Just a quick warning – what you’re about to read isn’t pleasant! Words like blockages, fat, sewage and poo are all coming up!

Most people associate flooding with extreme downpours, swelling rivers and bursting floodplains - but what if I told you that wet wipes could be the cause of a household flood? Surely those convenient, tiny white squares couldn’t be responsible for sewage filling your rooms and ruining your furniture – or could they?

£80 million is spent tackling blocked sewers every year

The drains that take waste water from our homes to the sewers can be as small as a tea cup and it only needs a handful of flushed wipes to combine with fat from your sink to block the drain and let sewage back-up into your house. Yuk!

Sewer blockages account for 80% of sewer flooding incidents in the UK and more than 3,000 properties are flooded each year as a result. UK water companies spend around £80million removing over 366,000 blockages in sewers annually, up to 80% of which are caused by products which should never have been flushed down the toilet in the first place – like wet wipes.

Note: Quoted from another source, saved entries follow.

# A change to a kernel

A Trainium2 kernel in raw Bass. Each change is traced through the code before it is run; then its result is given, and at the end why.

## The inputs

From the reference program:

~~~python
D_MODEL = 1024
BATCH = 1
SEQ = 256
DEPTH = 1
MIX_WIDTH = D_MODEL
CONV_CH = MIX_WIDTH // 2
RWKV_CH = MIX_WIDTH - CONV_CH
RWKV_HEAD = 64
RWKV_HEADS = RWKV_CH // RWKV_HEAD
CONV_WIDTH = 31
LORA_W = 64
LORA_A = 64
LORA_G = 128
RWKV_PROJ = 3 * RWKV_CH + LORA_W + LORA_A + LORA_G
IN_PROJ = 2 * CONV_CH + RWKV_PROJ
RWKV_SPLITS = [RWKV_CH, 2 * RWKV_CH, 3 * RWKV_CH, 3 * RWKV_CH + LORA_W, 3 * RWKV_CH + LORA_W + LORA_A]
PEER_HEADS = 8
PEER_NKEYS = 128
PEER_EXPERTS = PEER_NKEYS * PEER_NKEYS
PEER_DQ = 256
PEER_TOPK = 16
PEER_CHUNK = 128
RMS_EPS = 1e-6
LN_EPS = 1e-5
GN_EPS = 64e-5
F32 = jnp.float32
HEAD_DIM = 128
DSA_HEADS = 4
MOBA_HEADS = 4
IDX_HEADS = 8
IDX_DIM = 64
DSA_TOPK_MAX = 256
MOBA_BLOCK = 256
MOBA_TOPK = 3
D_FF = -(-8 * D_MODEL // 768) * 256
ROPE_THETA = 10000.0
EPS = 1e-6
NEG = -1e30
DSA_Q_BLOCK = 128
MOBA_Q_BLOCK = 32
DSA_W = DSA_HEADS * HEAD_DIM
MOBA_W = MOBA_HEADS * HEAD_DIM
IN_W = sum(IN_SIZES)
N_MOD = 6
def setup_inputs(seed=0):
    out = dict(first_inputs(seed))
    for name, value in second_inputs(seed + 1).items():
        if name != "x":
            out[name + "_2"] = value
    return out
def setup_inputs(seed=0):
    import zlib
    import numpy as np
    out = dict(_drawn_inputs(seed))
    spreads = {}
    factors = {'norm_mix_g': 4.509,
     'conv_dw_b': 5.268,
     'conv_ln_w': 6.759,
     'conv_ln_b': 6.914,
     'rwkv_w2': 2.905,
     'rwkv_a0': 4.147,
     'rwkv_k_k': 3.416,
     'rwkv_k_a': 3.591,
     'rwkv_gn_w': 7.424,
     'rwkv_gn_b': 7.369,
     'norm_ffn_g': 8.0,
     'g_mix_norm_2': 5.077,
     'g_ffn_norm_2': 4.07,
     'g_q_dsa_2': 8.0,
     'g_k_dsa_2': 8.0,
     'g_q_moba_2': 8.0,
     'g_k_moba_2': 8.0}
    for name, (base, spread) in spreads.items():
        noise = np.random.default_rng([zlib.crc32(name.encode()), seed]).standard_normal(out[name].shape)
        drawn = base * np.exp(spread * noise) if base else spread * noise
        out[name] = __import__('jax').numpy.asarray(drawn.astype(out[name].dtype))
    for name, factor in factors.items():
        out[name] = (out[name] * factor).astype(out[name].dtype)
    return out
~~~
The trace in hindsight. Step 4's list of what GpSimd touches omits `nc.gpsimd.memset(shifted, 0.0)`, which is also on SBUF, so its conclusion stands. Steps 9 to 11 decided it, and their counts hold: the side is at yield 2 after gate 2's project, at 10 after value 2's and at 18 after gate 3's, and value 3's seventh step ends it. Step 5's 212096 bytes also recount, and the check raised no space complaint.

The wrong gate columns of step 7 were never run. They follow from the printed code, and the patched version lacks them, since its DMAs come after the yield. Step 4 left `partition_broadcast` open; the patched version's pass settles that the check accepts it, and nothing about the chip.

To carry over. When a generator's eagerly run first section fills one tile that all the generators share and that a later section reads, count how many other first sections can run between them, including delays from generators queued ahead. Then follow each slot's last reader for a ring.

Because no-one wants their house to be full of sewage, the network of pipes that move sewage from your home to the treatment works have a series of overflows to relieve pressure on the system when it gets blocked or over-filled with rainwater. Although this doesn’t stop all houses from flooding, without it many more would. Sounds great, doesn’t it? But all of that sewage has to go somewhere and to save our houses it overflows into rivers, estuaries and the sea. Without proper treatment, sewage is full of bacteria and viruses and can pollute bathing waters, meaning people could come away with more than they bargained for like infections and stomach bugs.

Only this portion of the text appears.